Task description: Going down the data below, set down exactly the line with "L0_ffn_W_gate: float32 [32, 512, 256]" and each line after it through the line with "job[1] >= STEPS"; no other lines.

Data extracted from a collection
++++
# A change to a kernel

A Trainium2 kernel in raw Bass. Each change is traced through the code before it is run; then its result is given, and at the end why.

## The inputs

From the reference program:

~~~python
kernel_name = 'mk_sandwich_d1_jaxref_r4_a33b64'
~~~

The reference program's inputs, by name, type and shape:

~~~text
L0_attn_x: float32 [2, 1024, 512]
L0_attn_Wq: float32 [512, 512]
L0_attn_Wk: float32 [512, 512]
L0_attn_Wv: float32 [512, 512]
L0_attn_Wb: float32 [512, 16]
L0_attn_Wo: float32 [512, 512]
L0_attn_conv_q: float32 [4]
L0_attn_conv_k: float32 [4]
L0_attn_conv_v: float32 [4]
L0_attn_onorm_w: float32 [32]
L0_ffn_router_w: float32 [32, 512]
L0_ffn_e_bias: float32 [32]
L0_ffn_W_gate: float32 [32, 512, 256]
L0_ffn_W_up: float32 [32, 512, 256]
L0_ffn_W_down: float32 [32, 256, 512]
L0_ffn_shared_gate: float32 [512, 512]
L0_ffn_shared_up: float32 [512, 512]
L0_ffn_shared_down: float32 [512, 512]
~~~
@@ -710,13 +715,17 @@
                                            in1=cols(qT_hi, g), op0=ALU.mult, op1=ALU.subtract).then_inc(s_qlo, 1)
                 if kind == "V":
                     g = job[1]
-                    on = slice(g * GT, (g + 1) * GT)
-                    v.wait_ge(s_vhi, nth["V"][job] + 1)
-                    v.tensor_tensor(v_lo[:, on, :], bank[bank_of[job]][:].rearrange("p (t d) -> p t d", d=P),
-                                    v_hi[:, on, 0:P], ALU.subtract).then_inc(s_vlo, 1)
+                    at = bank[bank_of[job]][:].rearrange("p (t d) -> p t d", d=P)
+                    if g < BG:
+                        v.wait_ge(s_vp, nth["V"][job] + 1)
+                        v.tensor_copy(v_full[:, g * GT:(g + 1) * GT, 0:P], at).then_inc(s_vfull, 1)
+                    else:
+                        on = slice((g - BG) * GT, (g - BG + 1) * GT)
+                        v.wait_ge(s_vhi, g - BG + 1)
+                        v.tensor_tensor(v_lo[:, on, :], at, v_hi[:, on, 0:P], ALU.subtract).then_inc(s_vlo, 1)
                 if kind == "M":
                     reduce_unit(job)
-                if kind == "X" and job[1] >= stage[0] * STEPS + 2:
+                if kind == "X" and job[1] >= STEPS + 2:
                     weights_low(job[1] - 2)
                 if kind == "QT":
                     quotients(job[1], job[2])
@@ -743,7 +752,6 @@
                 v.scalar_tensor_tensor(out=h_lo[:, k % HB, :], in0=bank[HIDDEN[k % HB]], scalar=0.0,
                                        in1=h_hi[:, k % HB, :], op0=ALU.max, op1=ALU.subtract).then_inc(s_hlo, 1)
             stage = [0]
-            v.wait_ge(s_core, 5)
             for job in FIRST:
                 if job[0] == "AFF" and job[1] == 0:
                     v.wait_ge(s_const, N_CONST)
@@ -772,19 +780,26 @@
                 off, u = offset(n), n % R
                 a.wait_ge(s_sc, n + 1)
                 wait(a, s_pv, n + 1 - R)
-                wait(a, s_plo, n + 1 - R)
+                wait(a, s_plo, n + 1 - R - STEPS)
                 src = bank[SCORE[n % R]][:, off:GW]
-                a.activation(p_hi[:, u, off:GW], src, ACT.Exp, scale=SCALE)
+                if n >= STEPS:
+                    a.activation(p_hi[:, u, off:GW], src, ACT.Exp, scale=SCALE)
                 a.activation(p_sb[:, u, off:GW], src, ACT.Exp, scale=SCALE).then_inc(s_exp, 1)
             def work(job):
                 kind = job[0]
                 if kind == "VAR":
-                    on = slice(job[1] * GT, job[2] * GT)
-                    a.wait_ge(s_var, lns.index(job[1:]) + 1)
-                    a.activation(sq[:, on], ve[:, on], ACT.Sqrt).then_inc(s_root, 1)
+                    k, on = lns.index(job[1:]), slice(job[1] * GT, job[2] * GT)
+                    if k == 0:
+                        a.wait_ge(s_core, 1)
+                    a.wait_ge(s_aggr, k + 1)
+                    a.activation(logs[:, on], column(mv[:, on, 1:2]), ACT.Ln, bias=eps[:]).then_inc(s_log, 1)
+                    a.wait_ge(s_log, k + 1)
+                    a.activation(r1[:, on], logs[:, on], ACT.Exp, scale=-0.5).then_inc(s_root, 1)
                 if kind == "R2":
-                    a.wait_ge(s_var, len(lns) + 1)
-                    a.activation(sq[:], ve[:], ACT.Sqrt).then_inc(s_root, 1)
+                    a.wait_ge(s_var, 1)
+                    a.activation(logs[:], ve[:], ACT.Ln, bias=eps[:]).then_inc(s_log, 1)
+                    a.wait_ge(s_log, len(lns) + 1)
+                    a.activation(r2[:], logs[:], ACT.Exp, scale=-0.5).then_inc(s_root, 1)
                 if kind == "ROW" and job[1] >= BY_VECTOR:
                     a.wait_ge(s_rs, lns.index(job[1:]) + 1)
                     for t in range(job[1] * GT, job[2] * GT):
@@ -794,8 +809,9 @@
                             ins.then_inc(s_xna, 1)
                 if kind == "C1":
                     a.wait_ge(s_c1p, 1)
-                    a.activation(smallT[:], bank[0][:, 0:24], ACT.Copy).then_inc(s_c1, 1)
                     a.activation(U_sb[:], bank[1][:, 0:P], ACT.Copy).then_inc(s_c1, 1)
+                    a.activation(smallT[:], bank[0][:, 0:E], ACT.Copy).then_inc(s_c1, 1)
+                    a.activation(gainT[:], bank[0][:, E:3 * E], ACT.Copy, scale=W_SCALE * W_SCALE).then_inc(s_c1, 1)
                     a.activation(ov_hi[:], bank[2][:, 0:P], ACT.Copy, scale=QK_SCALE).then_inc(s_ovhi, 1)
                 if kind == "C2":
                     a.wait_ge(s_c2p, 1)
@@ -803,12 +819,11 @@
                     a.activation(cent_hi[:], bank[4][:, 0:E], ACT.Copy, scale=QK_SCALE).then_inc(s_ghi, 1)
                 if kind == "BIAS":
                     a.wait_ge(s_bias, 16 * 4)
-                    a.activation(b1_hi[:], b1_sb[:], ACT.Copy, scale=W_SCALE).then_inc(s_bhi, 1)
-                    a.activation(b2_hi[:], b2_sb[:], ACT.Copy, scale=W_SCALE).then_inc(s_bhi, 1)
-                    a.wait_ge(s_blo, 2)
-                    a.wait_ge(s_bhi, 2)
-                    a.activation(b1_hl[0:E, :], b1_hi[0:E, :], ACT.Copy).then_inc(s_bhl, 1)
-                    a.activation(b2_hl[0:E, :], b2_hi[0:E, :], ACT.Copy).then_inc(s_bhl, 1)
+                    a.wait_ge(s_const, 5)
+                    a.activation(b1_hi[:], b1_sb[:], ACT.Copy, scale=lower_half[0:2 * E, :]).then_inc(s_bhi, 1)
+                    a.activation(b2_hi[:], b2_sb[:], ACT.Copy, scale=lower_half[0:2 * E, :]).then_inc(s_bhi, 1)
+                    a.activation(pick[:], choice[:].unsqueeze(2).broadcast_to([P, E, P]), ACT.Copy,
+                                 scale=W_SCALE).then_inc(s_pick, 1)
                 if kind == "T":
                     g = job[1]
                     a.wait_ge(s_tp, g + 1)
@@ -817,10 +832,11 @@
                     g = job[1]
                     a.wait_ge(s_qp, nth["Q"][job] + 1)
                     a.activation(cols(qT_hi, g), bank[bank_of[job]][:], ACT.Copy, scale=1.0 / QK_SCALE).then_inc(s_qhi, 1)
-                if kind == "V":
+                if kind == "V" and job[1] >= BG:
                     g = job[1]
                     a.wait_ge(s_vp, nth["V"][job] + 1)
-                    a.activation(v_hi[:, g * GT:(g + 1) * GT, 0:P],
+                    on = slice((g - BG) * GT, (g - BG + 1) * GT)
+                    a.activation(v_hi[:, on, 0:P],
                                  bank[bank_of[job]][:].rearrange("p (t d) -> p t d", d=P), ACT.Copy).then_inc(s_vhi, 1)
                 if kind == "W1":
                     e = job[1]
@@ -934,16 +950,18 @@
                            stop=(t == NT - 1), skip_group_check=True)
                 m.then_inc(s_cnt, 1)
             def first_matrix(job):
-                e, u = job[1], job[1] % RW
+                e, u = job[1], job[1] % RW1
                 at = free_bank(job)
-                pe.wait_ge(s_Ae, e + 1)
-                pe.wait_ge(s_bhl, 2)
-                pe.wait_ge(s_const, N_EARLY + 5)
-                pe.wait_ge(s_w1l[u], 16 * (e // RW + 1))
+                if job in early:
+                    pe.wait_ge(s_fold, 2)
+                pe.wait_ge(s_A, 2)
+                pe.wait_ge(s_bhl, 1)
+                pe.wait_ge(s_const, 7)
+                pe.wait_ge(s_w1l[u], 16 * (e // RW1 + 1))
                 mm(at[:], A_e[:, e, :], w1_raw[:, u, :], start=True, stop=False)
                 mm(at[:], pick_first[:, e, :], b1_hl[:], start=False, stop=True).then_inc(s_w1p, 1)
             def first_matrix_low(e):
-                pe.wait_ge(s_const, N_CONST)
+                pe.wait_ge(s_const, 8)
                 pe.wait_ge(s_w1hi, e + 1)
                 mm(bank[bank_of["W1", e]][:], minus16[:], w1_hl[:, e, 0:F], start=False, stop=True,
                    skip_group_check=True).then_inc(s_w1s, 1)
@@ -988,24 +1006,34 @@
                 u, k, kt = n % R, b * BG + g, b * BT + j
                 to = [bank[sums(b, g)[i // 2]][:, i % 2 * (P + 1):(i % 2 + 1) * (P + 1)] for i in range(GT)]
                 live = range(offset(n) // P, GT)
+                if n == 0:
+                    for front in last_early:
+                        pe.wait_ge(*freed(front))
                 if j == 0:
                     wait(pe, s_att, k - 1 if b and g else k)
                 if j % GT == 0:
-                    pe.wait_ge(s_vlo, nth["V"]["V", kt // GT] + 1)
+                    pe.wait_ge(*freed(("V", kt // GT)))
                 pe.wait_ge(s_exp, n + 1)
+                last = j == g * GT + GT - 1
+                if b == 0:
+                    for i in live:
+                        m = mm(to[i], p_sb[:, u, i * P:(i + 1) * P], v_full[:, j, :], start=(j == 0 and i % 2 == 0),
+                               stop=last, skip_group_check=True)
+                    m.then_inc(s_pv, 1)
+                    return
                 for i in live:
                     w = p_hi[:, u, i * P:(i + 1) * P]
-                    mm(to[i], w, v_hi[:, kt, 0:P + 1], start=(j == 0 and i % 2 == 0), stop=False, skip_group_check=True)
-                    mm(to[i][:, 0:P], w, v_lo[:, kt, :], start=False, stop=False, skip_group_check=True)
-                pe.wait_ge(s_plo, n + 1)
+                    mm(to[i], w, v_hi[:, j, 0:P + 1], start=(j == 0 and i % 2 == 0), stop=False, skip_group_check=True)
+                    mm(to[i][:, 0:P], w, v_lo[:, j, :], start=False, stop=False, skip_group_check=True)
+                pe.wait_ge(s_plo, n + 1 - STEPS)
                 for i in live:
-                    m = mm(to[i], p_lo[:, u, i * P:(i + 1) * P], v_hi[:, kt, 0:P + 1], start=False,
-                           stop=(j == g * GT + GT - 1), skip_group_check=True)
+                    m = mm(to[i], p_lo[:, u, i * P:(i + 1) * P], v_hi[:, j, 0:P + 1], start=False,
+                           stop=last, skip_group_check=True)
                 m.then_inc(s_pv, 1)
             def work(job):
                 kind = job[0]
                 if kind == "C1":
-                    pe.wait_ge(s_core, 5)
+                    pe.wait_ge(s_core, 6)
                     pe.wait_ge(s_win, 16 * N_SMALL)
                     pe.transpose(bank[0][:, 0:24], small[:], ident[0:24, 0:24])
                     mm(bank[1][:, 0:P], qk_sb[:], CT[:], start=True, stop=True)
++++
Finished task:
L0_ffn_W_gate: float32 [32, 512, 256]
L0_ffn_W_up: float32 [32, 512, 256]
L0_ffn_W_down: float32 [32, 256, 512]
L0_ffn_shared_gate: float32 [512, 512]
L0_ffn_shared_up: float32 [512, 512]
L0_ffn_shared_down: float32 [512, 512]
~~~
@@ -710,13 +715,17 @@
                                            in1=cols(qT_hi, g), op0=ALU.mult, op1=ALU.subtract).then_inc(s_qlo, 1)
                 if kind == "V":
                     g = job[1]
-                    on = slice(g * GT, (g + 1) * GT)
-                    v.wait_ge(s_vhi, nth["V"][job] + 1)
-                    v.tensor_tensor(v_lo[:, on, :], bank[bank_of[job]][:].rearrange("p (t d) -> p t d", d=P),
-                                    v_hi[:, on, 0:P], ALU.subtract).then_inc(s_vlo, 1)
+                    at = bank[bank_of[job]][:].rearrange("p (t d) -> p t d", d=P)
+                    if g < BG:
+                        v.wait_ge(s_vp, nth["V"][job] + 1)
+                        v.tensor_copy(v_full[:, g * GT:(g + 1) * GT, 0:P], at).then_inc(s_vfull, 1)
+                    else:
+                        on = slice((g - BG) * GT, (g - BG + 1) * GT)
+                        v.wait_ge(s_vhi, g - BG + 1)
+                        v.tensor_tensor(v_lo[:, on, :], at, v_hi[:, on, 0:P], ALU.subtract).then_inc(s_vlo, 1)
                 if kind == "M":
                     reduce_unit(job)
-                if kind == "X" and job[1] >= stage[0] * STEPS + 2:
+                if kind == "X" and job[1] >= STEPS + 2:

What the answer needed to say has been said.